MANAMA (Reuters) - U.S. Defense Secretary Robert Gates defended Israel's nuclear program on Saturday, saying the Jewish state did not seek to destroy its neighbors or support terrorism, unlike Iran.

Barack Obama

Asked at the Manama Dialogue conference whether he thought Israel's nuclear program posed a threat to the region, Gates replied: "No, I do not."

The statement was greeted by laughter from a room filled with government officials from Middle Eastern countries.

Israel is widely assumed to have the region's only atomic arsenal, but refuses to confirm or deny it. Washington has long avoided pressing Israel to go public with its capabilities.

Gates did not specifically mention Israel's nuclear weapons or arsenal, but responded to questions about its "nuclear program" -- giving the Pentagon chief room to dismiss any suggestion that he implicitly confirmed the existence of nuclear weapons in Israel.

He dismissed the allegation that the United States applied a double standard on the nuclear issue by supporting Israel while calling for Iran to abandon its enrichment activities, which Tehran says are for peaceful purposes.

"Israel is not training terrorists to subvert its neighbors.

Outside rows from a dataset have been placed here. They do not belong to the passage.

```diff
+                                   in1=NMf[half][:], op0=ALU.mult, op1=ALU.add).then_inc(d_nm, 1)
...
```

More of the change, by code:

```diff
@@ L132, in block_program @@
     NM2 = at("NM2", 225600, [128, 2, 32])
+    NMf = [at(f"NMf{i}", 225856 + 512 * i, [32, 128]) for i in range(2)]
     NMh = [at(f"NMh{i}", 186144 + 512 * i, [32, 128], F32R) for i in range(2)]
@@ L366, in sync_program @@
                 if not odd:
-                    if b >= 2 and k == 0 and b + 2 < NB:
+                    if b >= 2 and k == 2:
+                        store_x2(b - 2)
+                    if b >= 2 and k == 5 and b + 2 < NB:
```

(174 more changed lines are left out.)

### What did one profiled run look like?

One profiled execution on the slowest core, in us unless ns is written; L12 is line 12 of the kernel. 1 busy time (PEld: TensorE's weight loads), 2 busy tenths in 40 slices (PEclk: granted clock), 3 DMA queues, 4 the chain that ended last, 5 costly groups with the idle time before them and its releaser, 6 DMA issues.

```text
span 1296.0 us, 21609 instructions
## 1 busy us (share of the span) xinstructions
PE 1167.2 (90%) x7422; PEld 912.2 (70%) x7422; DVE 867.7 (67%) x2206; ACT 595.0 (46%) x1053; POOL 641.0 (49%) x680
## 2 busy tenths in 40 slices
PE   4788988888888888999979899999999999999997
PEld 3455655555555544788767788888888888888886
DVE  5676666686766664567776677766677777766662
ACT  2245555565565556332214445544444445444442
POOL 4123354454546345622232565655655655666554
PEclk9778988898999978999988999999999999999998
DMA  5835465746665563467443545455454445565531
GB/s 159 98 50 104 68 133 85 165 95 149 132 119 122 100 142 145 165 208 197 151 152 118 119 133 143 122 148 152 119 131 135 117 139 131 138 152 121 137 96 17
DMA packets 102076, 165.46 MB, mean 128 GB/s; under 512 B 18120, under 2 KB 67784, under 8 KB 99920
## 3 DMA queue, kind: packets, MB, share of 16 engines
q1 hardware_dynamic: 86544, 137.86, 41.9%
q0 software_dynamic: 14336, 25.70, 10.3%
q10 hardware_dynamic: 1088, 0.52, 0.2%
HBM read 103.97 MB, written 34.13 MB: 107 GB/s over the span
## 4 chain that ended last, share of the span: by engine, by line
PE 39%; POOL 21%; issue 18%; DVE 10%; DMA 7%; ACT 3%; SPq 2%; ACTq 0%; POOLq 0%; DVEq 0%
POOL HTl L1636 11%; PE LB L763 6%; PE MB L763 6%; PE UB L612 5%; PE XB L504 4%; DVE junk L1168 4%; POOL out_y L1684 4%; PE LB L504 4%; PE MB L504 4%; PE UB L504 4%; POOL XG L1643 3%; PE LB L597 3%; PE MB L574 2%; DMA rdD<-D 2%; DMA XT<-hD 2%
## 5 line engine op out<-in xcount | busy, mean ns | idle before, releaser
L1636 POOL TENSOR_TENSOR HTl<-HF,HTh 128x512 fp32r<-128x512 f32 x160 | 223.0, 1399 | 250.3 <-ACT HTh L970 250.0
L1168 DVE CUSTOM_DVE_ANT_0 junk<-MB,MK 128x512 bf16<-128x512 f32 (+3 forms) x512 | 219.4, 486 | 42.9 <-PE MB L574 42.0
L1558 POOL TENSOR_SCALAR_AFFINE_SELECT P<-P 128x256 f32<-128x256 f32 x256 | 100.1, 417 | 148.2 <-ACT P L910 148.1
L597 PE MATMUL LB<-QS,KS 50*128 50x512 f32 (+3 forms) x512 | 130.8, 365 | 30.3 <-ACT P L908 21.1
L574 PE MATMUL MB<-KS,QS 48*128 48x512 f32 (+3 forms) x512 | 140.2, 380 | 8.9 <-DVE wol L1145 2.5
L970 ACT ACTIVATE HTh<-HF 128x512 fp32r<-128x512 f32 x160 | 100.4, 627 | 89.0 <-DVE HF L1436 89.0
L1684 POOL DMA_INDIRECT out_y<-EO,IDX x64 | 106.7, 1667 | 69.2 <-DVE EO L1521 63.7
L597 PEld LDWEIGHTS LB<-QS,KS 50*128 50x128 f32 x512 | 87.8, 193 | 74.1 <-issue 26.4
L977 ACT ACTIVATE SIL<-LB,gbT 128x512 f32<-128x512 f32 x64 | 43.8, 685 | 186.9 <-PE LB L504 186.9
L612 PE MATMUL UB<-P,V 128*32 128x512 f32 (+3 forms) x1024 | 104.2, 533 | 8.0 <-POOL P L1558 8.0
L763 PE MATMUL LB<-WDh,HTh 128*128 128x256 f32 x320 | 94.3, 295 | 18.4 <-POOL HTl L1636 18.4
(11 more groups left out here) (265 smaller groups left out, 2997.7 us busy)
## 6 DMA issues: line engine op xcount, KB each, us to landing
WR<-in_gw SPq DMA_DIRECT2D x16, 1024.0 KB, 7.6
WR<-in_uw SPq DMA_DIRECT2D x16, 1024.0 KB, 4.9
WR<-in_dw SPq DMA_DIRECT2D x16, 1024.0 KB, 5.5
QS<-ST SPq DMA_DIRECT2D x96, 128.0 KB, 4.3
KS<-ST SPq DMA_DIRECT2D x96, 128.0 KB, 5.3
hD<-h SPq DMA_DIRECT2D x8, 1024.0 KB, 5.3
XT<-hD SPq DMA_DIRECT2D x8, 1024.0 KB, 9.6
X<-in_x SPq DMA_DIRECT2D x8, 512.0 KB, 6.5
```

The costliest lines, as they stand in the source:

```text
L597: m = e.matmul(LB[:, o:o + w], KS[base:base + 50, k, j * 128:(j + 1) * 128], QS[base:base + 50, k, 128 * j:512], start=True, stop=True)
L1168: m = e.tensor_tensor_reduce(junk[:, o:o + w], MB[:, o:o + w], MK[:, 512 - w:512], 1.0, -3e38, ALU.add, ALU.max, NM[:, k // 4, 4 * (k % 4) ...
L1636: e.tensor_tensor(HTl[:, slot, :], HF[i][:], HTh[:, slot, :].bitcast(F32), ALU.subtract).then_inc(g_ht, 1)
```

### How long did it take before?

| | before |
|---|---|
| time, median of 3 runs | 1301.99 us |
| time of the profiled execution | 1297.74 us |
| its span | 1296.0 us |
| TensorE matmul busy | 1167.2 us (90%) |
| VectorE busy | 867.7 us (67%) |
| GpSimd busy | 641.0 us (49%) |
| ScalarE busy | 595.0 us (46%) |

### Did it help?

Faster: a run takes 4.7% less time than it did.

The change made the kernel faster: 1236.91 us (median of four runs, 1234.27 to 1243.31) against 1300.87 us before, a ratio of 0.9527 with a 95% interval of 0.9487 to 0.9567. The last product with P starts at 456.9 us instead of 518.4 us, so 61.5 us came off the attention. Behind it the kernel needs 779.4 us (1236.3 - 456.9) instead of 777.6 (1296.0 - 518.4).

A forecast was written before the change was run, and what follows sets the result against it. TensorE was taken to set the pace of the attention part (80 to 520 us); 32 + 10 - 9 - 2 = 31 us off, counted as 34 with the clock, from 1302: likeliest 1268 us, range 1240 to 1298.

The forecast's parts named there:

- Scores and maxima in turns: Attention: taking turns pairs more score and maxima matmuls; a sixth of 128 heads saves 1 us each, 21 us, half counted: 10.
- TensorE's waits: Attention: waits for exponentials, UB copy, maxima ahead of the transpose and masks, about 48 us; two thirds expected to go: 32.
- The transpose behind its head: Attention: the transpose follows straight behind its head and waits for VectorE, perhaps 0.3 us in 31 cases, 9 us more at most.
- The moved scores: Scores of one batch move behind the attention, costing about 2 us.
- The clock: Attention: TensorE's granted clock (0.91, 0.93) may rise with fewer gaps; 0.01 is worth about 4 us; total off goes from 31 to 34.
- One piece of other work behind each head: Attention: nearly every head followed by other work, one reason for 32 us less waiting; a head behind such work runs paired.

It has not shipped weapons into a place like Iraq to kill thousands of innocent civilians covertly," Gates said.

"It has not threatened to destroy any of its neighbors. It is not trying to destabilize the government of Lebanon.

"So I think there are significant differences in terms of both the history and the behavior of the Iranian and Israeli governments. I understand there is a difference of view on that," he said.

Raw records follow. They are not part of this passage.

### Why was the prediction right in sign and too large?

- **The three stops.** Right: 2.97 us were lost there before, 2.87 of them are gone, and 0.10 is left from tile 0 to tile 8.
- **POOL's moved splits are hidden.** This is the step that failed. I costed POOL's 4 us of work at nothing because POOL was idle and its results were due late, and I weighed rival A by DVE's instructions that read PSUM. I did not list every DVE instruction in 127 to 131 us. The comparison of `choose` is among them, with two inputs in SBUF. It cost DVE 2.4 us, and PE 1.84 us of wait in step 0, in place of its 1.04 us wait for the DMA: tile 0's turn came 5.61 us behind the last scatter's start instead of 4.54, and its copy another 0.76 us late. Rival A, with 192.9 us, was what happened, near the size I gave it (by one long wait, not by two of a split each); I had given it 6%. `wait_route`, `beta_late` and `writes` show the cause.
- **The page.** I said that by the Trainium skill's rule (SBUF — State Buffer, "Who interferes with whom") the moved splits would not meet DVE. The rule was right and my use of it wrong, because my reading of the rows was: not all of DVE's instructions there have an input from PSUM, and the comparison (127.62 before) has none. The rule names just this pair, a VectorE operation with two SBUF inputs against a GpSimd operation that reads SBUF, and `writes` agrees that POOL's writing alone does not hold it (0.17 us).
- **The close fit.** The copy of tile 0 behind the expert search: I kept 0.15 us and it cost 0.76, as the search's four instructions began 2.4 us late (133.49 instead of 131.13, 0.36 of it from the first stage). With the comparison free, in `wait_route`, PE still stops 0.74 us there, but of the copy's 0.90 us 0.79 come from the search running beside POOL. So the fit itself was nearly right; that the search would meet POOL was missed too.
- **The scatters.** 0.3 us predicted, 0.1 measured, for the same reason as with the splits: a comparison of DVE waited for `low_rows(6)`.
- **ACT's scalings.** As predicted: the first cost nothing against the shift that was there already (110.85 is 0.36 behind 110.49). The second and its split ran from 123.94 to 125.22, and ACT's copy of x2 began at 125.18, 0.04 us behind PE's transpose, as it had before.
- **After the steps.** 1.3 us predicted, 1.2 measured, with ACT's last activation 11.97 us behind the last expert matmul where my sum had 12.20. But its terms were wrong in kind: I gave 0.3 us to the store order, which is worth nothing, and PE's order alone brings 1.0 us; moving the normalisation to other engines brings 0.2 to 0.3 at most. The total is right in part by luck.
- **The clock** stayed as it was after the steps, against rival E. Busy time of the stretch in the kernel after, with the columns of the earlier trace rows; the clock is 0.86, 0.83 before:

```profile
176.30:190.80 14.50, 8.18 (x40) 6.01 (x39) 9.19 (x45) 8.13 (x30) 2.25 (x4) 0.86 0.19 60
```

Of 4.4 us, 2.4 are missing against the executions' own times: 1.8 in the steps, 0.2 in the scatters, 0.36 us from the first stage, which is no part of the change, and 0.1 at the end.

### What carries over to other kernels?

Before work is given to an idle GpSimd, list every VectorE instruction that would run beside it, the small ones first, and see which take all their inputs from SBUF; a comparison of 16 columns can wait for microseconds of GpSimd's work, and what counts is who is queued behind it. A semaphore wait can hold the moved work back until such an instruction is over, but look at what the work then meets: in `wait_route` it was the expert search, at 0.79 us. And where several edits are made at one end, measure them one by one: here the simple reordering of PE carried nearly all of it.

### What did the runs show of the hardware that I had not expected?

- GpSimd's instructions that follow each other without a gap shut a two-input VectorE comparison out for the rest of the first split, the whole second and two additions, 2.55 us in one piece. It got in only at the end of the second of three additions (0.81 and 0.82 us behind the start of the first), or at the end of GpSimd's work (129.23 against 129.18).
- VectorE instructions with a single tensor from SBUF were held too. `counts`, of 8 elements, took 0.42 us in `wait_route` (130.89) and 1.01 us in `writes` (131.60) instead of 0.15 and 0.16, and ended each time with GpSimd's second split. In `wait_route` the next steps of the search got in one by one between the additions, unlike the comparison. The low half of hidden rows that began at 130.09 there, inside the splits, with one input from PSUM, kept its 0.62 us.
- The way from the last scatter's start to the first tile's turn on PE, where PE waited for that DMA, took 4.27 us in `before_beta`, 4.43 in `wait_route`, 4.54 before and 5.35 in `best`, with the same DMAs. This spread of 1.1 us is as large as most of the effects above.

Iran denies U.S. allegations that it has armed, trained and funded Shi'ite militias in Iraq, blaming the violence in Iraq on the U.S.-led invasion to topple Saddam Hussein in 2003.

A year ago, Gates first angered Israelis during testimony to the U.S. Congress by including Israel in a list of nuclear-armed countries in the regions around Iran to explain why Tehran might have sought the means to build an atomic bomb. He has not publicly discussed it since.

Israel admits to having two atomic reactors, describing them officially as research facilities. Its refusal to discuss any nuclear weapons capabilities or accept international inspections at the facilities is a major irritant for Arabs and Iran, which see it as a contradiction in U.S. policy in the region.